A machine-rendered reading of the paper's core claim, the machinery that carries it, and where it could break.
Core claim
Chorus shows that autonomous LLM agents, each carrying a stable persona and an accumulating memory of prior turns, can produce coherent, realistic deliberation threads when their participation times are drawn from a Poisson process. When deployed on an interactive platform and scored by domain experts, the output scores high on content realism, discussion coherence, and analytical utility, establishing the framework as a practical source of large-scale deliberation data.
What carries the argument
The Chorus agentic framework, which coordinates LLM actors through behaviorally consistent personas, discussion memory, structured tool access, and a Poisson-process model for turn timing.
If this is right
- Researchers gain an on-demand supply of deliberation data without facing platform access restrictions or privacy barriers.
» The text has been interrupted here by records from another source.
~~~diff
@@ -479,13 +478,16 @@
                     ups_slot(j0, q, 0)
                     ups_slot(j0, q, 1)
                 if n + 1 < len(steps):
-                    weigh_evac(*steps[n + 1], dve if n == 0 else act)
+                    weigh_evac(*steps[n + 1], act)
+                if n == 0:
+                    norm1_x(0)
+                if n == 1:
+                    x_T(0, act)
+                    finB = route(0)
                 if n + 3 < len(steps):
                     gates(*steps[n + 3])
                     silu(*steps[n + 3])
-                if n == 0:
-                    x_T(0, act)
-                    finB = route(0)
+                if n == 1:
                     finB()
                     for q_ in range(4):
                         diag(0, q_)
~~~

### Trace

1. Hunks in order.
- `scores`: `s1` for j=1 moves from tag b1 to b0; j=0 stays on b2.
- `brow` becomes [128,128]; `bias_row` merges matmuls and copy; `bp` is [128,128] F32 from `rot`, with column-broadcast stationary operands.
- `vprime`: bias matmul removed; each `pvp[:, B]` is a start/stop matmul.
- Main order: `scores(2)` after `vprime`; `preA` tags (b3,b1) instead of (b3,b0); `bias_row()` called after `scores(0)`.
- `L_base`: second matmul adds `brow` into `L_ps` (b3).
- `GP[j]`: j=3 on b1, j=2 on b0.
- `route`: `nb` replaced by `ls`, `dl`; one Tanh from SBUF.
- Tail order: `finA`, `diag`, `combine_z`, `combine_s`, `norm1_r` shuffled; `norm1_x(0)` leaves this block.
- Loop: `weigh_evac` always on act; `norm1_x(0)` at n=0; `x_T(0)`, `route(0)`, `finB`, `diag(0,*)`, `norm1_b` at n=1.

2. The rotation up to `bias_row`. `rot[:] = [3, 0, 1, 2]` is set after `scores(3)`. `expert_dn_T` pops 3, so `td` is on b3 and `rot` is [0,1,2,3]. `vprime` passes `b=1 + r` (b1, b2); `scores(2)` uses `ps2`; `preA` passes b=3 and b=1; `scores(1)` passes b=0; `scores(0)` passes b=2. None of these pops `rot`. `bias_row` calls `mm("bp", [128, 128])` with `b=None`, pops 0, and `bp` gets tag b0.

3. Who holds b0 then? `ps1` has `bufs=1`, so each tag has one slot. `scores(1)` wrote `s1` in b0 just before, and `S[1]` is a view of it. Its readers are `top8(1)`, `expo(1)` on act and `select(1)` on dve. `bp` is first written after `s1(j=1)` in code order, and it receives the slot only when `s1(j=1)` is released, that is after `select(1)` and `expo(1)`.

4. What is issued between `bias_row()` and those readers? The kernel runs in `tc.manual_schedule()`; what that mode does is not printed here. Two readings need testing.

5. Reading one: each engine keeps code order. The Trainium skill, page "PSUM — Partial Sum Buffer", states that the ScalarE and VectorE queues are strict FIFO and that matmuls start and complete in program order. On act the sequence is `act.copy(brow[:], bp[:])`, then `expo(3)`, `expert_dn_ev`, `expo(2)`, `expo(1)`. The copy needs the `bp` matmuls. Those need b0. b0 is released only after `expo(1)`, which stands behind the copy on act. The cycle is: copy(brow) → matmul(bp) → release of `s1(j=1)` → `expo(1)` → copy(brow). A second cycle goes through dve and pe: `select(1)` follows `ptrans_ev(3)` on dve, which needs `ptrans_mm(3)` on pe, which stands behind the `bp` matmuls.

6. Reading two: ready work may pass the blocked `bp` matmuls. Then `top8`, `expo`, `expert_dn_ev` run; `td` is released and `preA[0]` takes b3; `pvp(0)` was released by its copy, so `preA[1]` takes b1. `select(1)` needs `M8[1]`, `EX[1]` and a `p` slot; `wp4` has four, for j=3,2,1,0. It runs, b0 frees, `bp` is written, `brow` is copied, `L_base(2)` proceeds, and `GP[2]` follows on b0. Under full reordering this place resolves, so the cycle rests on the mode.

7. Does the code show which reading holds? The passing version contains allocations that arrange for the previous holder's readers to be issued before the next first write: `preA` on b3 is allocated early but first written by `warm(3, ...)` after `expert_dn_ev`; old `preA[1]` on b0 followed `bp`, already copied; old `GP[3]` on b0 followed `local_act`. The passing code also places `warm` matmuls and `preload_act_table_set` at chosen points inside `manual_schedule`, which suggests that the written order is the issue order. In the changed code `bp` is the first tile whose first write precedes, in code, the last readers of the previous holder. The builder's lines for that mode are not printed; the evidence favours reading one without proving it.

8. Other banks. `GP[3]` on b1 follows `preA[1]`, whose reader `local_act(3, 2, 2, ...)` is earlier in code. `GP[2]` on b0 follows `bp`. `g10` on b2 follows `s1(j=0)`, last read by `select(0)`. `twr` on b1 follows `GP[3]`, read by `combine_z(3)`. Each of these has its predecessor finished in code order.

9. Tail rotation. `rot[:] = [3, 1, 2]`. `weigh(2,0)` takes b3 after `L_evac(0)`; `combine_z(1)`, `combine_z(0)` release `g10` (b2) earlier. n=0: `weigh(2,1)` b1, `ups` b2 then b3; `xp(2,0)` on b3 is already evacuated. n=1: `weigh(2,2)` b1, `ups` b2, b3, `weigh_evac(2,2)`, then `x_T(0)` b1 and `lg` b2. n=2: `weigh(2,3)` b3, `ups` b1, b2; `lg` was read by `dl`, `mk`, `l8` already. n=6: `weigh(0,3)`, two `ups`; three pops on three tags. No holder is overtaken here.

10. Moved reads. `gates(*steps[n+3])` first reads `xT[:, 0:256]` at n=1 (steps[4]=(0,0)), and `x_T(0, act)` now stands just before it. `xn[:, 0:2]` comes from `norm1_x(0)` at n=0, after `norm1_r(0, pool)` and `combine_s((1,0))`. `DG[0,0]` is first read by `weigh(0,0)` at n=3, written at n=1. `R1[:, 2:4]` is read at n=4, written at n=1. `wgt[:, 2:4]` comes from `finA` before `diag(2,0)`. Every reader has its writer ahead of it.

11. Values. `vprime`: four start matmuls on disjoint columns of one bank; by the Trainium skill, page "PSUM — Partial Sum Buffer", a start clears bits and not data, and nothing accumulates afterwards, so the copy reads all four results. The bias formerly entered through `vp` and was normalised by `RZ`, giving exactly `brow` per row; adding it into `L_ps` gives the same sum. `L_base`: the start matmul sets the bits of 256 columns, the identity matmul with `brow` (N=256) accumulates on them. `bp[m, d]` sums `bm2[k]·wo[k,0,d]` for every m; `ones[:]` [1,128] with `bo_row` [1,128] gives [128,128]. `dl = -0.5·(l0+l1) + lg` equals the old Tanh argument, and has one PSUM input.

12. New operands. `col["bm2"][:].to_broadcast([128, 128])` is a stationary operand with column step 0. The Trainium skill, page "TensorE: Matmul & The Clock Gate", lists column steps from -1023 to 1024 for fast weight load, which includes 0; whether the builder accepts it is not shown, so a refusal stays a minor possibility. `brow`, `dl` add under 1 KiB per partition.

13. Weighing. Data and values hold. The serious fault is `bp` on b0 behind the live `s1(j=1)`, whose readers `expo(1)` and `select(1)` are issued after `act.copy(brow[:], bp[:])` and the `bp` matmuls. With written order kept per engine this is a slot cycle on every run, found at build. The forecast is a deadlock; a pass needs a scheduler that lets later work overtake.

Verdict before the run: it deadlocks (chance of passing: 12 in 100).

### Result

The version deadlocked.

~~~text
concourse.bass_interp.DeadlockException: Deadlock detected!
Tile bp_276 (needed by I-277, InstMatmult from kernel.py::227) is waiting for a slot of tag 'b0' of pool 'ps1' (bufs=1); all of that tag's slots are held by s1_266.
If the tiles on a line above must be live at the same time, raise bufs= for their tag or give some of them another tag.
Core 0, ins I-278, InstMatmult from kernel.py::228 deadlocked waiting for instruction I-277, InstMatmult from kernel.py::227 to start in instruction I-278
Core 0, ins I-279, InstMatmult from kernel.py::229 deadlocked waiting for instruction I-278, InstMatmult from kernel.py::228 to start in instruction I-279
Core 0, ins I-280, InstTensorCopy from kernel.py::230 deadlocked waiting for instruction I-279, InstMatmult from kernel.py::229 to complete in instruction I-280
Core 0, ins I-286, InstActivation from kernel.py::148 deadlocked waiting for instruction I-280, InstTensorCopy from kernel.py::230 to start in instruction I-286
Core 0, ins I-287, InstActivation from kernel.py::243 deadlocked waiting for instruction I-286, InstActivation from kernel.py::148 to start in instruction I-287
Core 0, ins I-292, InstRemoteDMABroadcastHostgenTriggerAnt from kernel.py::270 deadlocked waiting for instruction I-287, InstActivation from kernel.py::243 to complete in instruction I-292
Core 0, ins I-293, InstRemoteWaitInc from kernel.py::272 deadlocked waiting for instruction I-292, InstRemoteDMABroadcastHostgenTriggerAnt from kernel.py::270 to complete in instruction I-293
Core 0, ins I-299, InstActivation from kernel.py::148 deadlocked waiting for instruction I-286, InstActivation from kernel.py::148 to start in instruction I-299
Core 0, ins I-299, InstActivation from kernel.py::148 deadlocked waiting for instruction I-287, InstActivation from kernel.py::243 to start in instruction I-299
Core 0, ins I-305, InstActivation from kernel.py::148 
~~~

- The same setup can be adapted to new topics simply by changing the personas and external tools available to the agents.
- Generated threads can serve as training or test material for models that detect polarization, misinformation, or constructive discourse.
- Platform operators can use the framework to simulate discussion dynamics before deploying new moderation rules.
Where Pith is reading between the lines
- Synthetic deliberation data could let researchers run controlled experiments on how different platform designs affect conversation quality.
- If the generated data proves statistically similar to real data on measurable features such as reply depth or sentiment trajectories, it could reduce reliance on scraped social-media corpora.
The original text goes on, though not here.